Zu Erwähnen sei noch, daß bestimmte Pilzmittel auch gegen Schädlinge wirken, wie Euparen und Antracol von Bayer oder schwefelhaltige Fungizide verschiedener Hersteller gegen Milbenpopulationen.

Mit einer Schmierseifenlösung läßt sich eine Vielzahl von Schädlingen bekämpfen, wobei die Mischung aus Schmierseife, etwas Essig und Zitronensaft mit Wasser besteht. Dieses Hausmittel ist extrem gut Pflanzenverträglich, wie Nützlingsschonend, und sollte daher den Anfang aller Maßnahmen bilden. Als Neudosan AF ist diese Lösung fertig gemischt von der firma Neudorff im Handel zu erhalten.

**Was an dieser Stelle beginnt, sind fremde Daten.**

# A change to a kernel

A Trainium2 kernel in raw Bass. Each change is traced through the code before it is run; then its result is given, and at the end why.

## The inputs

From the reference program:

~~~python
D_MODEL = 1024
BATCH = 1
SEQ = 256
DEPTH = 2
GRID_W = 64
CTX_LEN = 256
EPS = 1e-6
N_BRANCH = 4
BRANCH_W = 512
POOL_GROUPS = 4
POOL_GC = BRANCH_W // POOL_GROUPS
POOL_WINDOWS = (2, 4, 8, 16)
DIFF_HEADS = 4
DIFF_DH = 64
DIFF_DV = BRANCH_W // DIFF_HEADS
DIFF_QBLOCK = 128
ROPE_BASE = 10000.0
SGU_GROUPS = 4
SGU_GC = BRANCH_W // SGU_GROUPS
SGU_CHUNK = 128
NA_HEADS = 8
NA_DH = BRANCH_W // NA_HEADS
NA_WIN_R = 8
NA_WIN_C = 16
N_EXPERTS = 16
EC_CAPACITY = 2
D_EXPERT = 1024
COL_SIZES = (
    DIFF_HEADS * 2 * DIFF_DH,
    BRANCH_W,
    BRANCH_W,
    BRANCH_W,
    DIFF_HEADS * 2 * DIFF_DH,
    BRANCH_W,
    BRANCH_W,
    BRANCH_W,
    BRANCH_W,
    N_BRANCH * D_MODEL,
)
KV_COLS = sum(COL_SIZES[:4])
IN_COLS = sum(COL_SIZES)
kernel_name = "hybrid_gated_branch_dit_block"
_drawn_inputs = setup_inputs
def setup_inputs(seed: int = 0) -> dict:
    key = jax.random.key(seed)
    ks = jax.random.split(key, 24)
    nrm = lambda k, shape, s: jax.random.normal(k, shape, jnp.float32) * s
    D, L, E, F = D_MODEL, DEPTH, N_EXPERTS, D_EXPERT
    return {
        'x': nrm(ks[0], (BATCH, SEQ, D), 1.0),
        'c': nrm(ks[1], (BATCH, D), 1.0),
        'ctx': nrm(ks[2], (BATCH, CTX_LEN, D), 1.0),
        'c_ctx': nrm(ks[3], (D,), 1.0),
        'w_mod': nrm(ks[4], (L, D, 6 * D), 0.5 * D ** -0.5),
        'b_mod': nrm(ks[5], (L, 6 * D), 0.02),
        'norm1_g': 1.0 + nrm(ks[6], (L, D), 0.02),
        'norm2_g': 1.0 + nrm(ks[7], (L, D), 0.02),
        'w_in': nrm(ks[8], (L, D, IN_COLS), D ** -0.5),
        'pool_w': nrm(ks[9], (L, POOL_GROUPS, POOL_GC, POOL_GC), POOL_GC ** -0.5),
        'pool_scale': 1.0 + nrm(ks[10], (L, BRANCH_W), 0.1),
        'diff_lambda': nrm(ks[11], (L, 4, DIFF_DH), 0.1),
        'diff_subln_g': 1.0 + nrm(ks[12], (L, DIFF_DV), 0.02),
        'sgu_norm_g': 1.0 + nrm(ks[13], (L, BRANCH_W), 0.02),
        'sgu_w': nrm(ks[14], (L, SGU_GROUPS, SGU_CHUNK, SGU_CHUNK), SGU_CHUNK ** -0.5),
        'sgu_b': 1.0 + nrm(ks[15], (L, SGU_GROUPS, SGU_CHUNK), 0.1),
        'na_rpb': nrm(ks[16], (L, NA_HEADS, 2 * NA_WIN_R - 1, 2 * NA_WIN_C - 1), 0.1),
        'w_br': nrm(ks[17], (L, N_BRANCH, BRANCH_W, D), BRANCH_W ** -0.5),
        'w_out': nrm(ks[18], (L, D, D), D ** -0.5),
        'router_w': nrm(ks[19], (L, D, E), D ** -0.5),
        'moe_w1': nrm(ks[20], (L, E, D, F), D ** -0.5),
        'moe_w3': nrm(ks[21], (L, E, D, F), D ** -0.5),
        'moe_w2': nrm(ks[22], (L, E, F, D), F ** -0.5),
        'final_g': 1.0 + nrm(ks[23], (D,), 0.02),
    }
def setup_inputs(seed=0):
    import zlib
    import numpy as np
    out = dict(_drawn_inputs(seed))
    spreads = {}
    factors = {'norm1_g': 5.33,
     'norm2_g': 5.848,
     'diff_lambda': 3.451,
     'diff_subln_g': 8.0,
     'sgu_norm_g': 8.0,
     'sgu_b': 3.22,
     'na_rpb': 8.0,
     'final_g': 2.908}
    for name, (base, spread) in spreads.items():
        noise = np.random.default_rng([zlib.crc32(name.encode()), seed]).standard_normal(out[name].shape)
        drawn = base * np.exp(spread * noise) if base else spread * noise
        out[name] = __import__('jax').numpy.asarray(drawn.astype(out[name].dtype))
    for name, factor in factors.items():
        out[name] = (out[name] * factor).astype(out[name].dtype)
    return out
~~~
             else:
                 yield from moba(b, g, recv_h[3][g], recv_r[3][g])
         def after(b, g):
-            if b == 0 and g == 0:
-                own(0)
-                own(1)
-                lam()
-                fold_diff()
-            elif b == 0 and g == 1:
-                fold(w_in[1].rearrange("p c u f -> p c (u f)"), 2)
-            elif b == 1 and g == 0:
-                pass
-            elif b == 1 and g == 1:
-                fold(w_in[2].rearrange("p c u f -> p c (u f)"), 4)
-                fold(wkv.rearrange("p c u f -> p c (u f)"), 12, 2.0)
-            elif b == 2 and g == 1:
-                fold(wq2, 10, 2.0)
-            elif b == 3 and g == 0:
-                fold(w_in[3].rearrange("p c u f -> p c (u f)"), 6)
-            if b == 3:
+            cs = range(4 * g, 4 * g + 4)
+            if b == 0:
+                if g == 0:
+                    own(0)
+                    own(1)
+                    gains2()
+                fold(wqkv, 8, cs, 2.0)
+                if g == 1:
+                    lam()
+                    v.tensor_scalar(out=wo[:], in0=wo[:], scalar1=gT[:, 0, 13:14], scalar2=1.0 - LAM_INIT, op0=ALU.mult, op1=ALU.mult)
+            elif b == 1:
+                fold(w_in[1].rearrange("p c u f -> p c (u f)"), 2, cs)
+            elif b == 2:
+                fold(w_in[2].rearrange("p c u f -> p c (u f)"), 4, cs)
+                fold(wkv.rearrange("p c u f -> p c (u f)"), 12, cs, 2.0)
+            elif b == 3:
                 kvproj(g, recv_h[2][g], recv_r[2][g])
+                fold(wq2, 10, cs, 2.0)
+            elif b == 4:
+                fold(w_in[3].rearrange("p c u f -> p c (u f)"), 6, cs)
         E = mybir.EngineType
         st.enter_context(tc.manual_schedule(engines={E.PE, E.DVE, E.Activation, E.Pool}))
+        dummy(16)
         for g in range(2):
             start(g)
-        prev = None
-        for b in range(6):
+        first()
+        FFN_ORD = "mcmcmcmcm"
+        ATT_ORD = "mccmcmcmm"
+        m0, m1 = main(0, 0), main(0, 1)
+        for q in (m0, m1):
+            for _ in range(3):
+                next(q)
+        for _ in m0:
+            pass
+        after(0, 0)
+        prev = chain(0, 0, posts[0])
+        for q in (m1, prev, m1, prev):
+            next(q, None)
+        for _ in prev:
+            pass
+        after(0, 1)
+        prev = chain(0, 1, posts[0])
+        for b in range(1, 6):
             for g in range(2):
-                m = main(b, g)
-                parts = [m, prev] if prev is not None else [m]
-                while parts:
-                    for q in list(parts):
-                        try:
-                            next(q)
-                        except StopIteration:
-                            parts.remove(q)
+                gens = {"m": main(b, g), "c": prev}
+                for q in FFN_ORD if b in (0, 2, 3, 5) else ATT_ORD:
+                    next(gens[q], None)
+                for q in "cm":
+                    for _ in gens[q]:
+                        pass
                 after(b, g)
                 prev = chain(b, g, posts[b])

Als Rezept zum Selbermischen sei vielleicht folgendes angeführt:
15-30 g Schmierseife (Kali-Seife, oft als grüne Seife in Drogerien erhältlich!) in einem Liter heissem Wasser auflösen, unverdünnt gegen Blattläuse, oder mit einem Zusatz von 10-30 ml Spiritus pro Liter Schmierseifenlösung gegen Schildläuse, Woll- und Schmierläuse
Schmierseifenlösung nach Schmid und Henggeler (1989) für kommerzielle Bedürfnisse:

1.) 40 g Schmierseife mit einem Achtel Liter Petrol (Petroleum oder entsprechendes, gleichwertiges Mineral- oder Naturöl) gut vermischen, die Lösung sollte eine milchige Farbe haben. 25 Liter kaltes Wasser zugeben, gut mischen und vor Frucht- und Blütenbildung gegen Blattläse und Spinnmilben unverdünnt spritzen.

2.) 100 vis 300 g Schmierseife, 500 ml Liter Spiritus, ein Esslöffel staubfeiner Kalk, ein Esslöffel Salz und 10 Liter Wasser gut vermischen, bei starkem Befall unverdünnt auch die Pflanze spitzen, wirkt gegen , Spinnmilben, Schild-, Woll- und Schmierläuse. Auch Thrips und Weiße Fliegen sollen erfasst werden.

Mit Fliegenstrips von Baygon oder Baymat der Firma Bayer kann eine Befallsprevention in Innenräumen gemacht werden. Der Wirkstoff Dichlovos ist dabei in eine wachsartige Kunststoffplatte eingeschlossen und wird so nach und nach an die Raumluft abgegeben. Es soll gegen Milbenbefall, Blattläuse und Schildläuse wirksam sein, dürfte aber eine größere Population nicht beseitigen können, so daß bei einem großen Befall wohl mit herkömmlichen Mitteln nachgeholfen werden muß. Ein Erstbefall soll aber, nach Erfahrungen, damit zu vermeiden sein dürfen.